***** Data shown *****
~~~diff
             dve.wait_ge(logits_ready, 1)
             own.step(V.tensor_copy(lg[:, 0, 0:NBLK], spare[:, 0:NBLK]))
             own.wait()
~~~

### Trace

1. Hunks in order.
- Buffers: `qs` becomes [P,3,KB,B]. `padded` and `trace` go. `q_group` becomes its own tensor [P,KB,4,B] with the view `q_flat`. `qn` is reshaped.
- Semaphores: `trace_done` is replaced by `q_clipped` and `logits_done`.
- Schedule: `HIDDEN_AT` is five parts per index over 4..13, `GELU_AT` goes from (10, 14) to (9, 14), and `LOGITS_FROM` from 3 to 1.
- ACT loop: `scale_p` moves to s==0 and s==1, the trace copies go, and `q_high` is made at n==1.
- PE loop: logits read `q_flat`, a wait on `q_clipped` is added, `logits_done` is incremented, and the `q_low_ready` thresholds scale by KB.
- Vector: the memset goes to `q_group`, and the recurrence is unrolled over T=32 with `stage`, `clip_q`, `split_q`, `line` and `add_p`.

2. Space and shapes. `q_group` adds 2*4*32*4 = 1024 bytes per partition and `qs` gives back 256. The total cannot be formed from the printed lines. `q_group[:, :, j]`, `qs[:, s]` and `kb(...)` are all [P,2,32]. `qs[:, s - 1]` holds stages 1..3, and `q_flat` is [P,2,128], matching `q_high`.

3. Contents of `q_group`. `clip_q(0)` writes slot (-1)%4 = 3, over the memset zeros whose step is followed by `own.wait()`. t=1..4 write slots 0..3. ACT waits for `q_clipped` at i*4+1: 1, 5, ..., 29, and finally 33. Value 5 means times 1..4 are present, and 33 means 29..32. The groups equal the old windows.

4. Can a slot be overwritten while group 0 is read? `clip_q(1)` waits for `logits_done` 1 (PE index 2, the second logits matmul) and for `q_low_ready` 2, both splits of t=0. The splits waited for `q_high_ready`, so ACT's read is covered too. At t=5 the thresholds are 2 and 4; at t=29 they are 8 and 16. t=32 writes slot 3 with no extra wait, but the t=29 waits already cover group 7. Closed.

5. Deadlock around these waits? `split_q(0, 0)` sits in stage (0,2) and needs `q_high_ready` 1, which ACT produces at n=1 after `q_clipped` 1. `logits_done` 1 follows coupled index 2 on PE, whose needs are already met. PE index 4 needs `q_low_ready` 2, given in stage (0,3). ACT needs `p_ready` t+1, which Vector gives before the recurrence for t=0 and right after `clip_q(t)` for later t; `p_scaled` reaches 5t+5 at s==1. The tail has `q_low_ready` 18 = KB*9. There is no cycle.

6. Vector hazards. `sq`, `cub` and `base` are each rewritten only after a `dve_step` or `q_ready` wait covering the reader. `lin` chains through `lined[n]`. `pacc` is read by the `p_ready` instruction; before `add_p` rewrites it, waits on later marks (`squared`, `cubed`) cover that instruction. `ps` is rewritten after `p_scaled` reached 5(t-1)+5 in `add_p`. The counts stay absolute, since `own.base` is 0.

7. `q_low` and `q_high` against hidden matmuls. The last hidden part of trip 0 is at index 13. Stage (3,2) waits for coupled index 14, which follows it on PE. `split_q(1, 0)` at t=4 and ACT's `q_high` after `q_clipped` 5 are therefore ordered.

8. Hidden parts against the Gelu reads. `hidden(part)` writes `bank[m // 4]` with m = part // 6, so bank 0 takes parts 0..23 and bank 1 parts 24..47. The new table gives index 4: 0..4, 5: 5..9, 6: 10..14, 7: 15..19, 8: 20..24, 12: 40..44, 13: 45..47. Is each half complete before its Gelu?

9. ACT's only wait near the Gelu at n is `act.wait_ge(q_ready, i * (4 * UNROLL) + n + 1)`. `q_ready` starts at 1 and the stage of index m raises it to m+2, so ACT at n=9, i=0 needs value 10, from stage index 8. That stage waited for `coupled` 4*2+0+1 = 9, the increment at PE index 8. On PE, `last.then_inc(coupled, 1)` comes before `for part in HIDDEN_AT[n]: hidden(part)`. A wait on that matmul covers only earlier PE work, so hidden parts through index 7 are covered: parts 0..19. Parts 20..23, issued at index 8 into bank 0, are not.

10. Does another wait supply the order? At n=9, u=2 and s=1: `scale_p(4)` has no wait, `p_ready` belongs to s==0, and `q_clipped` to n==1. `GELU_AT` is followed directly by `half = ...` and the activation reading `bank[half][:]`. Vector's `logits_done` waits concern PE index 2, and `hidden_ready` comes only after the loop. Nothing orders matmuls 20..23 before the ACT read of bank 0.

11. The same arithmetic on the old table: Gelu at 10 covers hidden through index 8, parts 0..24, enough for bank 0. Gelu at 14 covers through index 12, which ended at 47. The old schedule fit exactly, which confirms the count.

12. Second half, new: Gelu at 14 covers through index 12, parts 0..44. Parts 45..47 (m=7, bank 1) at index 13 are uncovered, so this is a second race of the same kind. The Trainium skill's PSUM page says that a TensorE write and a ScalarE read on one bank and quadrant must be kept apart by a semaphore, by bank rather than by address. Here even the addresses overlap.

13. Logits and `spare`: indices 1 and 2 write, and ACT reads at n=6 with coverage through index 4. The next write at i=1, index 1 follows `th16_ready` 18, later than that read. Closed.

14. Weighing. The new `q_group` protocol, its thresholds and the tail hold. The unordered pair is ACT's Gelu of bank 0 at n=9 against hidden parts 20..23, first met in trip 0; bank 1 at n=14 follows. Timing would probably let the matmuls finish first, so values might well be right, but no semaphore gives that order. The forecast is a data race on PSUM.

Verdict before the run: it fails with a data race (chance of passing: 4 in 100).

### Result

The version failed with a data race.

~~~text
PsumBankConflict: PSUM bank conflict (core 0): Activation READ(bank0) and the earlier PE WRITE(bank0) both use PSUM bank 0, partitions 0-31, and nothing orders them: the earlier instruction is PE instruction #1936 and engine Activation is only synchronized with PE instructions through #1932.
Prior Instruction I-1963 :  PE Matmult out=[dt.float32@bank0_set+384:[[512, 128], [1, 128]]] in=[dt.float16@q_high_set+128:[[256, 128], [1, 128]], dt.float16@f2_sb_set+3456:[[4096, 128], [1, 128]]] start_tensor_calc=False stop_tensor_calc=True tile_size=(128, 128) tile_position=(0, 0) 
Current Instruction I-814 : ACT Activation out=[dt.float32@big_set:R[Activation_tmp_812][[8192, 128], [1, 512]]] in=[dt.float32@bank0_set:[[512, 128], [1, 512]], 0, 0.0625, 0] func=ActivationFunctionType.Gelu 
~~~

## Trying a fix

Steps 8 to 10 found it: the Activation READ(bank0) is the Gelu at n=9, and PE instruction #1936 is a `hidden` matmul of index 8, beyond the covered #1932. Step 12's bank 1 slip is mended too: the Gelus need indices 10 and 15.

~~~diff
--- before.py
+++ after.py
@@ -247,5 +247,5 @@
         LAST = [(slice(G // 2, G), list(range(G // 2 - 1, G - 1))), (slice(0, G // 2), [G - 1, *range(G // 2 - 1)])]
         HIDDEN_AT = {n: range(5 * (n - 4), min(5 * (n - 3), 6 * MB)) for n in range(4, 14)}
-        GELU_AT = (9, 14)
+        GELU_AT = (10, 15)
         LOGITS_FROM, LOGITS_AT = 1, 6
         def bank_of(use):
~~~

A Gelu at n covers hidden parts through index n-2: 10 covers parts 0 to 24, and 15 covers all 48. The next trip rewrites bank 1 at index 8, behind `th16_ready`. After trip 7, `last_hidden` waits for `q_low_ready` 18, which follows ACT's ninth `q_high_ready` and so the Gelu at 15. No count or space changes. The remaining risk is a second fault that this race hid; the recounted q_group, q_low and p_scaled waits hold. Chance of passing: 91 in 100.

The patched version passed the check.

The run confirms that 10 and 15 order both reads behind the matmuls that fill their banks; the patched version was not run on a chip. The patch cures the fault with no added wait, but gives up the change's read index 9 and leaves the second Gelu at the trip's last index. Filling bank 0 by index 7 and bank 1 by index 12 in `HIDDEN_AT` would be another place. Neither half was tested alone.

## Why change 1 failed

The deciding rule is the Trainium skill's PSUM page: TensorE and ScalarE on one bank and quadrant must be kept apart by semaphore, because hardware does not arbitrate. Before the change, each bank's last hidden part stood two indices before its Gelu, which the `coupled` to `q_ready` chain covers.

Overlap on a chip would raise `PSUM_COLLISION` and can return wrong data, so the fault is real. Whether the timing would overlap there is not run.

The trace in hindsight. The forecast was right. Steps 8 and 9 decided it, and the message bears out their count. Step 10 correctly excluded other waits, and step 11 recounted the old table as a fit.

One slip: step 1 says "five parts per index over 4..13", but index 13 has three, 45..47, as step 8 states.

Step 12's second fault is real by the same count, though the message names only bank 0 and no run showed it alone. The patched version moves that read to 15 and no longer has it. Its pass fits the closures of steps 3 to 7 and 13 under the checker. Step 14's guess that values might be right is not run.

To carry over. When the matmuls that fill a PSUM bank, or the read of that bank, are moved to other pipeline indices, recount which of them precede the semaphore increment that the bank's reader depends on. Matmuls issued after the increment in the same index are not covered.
*****
→ Your instructions:
An exact repetition of the material above is required, from its first line through the line holding "is replaced by", with nothing added.

→ Solution for this exercise:
~~~diff
             dve.wait_ge(logits_ready, 1)
             own.step(V.tensor_copy(lg[:, 0, 0:NBLK], spare[:, 0:NBLK]))
             own.wait()
~~~

### Trace

1. Hunks in order.
- Buffers: `qs` becomes [P,3,KB,B]. `padded` and `trace` go. `q_group` becomes its own tensor [P,KB,4,B] with the view `q_flat`. `qn` is reshaped.
- Semaphores: `trace_done` is replaced by `q_clipped` and `logits_done`.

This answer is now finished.